By analyzing existing cross correlation between Qbe Insurance Group and Hastings Rare Metals, you can compare the effects of market volatilities on Qbe Insurance and Hastings Rare and check how they will diversify away market risk if combined in the same portfolio for a given time horizon. You can also utilize pair trading strategies of matching a long position in Qbe Insurance with a short position of Hastings Rare. Check out your portfolio center. Please also check ongoing floating volatility patterns of Qbe Insurance and Hastings Rare.

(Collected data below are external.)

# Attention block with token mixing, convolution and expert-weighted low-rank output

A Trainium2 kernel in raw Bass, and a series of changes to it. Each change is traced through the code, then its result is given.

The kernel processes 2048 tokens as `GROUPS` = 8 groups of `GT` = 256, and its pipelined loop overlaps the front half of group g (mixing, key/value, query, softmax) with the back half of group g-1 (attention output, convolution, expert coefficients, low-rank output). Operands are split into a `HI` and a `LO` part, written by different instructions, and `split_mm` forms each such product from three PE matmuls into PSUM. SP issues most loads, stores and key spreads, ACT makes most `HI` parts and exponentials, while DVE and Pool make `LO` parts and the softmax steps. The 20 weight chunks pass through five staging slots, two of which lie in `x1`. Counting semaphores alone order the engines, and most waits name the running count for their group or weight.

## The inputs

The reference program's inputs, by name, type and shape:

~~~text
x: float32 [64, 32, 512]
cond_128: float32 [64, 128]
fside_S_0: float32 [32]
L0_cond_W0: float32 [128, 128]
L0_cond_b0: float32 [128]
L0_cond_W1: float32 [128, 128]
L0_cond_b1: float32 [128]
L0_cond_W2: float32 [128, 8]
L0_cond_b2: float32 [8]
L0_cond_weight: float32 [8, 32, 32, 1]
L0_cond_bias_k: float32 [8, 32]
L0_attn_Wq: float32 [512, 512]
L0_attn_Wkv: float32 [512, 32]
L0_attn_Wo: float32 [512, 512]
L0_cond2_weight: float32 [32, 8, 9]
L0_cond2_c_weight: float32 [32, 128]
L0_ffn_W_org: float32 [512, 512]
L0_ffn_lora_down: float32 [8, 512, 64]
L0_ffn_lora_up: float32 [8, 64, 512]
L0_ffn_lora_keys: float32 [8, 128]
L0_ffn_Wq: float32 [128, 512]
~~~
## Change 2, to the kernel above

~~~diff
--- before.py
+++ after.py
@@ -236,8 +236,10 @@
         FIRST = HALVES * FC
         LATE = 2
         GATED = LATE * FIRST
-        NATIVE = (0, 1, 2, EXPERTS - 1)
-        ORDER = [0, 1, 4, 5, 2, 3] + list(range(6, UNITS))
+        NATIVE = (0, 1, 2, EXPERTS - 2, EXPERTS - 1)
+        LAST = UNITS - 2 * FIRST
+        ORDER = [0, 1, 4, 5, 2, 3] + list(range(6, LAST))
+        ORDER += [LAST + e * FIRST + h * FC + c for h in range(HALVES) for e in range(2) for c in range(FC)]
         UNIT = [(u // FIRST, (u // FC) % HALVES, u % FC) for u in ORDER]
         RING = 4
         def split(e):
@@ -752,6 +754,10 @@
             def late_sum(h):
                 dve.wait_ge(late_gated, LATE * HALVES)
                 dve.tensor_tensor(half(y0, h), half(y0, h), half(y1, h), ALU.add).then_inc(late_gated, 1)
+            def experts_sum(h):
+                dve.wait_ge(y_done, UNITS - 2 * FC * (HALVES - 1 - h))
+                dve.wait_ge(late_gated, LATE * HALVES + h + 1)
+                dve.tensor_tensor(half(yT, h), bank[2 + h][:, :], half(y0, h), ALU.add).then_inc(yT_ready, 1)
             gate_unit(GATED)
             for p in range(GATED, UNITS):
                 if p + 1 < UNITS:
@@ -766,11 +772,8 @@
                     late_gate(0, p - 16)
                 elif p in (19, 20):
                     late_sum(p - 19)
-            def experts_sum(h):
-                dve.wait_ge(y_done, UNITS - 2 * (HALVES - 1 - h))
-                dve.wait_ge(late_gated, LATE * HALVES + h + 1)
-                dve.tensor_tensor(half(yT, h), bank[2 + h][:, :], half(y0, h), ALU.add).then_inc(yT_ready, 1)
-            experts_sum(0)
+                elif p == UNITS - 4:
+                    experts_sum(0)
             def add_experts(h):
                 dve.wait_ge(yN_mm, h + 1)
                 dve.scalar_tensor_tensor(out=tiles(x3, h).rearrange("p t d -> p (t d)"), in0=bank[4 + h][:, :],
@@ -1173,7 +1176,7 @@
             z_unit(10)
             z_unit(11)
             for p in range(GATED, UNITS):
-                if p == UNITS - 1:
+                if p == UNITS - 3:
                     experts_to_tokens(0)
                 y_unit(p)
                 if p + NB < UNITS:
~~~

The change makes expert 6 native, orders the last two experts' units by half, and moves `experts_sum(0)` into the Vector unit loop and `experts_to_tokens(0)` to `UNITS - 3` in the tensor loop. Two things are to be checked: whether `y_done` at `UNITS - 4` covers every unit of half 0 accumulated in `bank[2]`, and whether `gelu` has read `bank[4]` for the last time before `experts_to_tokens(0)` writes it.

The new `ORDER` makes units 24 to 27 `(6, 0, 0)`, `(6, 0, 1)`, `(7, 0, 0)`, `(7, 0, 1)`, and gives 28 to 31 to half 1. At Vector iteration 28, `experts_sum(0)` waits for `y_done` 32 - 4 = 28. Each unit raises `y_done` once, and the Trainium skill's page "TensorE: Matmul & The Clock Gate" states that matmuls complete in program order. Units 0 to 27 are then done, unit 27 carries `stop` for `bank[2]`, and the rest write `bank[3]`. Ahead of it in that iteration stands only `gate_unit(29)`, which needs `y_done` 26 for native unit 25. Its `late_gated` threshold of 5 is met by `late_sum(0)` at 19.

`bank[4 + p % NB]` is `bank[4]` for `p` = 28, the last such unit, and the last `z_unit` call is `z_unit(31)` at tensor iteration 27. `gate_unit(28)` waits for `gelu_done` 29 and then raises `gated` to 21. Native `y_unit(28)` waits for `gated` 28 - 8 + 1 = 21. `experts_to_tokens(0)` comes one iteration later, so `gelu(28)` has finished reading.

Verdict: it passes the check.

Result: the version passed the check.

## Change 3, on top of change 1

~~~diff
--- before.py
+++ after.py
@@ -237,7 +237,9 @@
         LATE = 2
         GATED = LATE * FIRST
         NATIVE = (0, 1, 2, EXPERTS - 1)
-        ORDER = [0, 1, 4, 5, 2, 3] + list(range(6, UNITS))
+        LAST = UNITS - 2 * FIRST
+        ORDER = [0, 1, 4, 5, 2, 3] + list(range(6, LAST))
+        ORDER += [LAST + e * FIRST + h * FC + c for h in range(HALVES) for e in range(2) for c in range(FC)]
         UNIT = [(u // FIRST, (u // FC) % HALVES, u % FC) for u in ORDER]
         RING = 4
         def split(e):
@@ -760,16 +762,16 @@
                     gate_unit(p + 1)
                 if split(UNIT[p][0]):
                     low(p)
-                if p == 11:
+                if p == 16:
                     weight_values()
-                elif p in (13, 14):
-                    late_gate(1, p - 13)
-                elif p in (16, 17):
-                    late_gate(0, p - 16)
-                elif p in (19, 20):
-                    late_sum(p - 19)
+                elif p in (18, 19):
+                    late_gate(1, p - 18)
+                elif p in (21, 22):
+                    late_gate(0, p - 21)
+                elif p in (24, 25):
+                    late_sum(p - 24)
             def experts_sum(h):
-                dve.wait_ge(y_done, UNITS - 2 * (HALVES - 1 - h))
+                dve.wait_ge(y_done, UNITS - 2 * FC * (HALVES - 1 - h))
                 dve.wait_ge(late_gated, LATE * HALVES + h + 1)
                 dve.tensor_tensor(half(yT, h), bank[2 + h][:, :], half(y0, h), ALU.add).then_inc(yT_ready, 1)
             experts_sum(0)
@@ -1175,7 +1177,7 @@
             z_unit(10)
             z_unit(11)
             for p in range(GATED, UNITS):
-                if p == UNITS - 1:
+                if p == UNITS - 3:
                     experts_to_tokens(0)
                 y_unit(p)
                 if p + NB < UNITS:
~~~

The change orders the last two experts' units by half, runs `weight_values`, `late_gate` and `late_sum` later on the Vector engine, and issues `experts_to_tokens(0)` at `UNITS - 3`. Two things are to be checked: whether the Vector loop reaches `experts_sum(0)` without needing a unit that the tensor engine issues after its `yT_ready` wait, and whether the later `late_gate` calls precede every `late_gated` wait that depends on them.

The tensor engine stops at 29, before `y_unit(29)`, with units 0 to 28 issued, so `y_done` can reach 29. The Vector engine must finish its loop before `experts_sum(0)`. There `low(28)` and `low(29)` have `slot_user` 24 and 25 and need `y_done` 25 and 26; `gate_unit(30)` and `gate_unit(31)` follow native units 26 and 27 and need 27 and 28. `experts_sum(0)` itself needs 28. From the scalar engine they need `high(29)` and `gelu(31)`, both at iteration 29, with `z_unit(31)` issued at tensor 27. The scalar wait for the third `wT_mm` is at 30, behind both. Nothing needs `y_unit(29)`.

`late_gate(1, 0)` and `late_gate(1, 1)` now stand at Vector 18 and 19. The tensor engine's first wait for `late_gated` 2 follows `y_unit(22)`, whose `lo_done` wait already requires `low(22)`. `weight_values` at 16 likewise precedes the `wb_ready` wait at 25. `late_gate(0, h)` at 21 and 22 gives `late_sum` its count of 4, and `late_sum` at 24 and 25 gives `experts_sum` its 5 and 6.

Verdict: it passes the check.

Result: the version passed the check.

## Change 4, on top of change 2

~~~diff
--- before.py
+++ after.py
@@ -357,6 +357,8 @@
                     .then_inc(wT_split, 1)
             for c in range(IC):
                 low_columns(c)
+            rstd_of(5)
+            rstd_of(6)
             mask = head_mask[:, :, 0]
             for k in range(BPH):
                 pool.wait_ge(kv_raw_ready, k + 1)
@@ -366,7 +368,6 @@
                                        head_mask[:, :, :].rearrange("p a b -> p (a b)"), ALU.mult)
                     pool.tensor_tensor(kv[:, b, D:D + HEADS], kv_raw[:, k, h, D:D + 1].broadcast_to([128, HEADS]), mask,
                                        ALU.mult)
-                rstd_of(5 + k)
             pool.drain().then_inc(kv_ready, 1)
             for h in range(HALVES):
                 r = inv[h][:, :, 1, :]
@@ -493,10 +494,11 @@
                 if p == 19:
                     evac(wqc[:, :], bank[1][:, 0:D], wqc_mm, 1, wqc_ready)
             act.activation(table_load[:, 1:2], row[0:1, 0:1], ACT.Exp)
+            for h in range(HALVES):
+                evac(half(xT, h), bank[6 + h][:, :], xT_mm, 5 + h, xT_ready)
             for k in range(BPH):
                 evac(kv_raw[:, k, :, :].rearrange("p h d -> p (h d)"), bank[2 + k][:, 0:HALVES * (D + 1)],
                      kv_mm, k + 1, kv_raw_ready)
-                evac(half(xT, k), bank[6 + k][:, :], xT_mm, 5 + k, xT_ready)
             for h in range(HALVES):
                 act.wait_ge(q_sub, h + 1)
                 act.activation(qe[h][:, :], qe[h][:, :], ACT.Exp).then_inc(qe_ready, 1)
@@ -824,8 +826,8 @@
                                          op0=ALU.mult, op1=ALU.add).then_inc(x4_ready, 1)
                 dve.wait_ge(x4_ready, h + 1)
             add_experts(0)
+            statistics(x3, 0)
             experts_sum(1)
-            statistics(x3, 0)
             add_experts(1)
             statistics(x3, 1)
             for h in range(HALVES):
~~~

Diversification Opportunities for Qbe Insurance and Hastings Rare

0.38
  Correlation Coefficient

Weak diversification

The 3 months correlation between Qbe and Hastings is 0.38. Overlapping area represents the amount of risk that can be diversified away by holding Qbe Insurance Group and Hastings Rare Metals in the same portfolio, assuming nothing else is changed. The correlation between historical prices or returns on Hastings Rare Metals and Qbe Insurance is a relative statistical measure of the degree to which these equity instruments tend to move together. The correlation coefficient measures the extent to which returns on Qbe Insurance Group are associated (or correlated) with Hastings Rare. Values of the correlation coefficient range from -1 to +1, where. The correlation of zero (0) is possible when the price movement of Hastings Rare Metals has no effect on the direction of Qbe Insurance i.e., Qbe Insurance and Hastings Rare go up and down completely randomly.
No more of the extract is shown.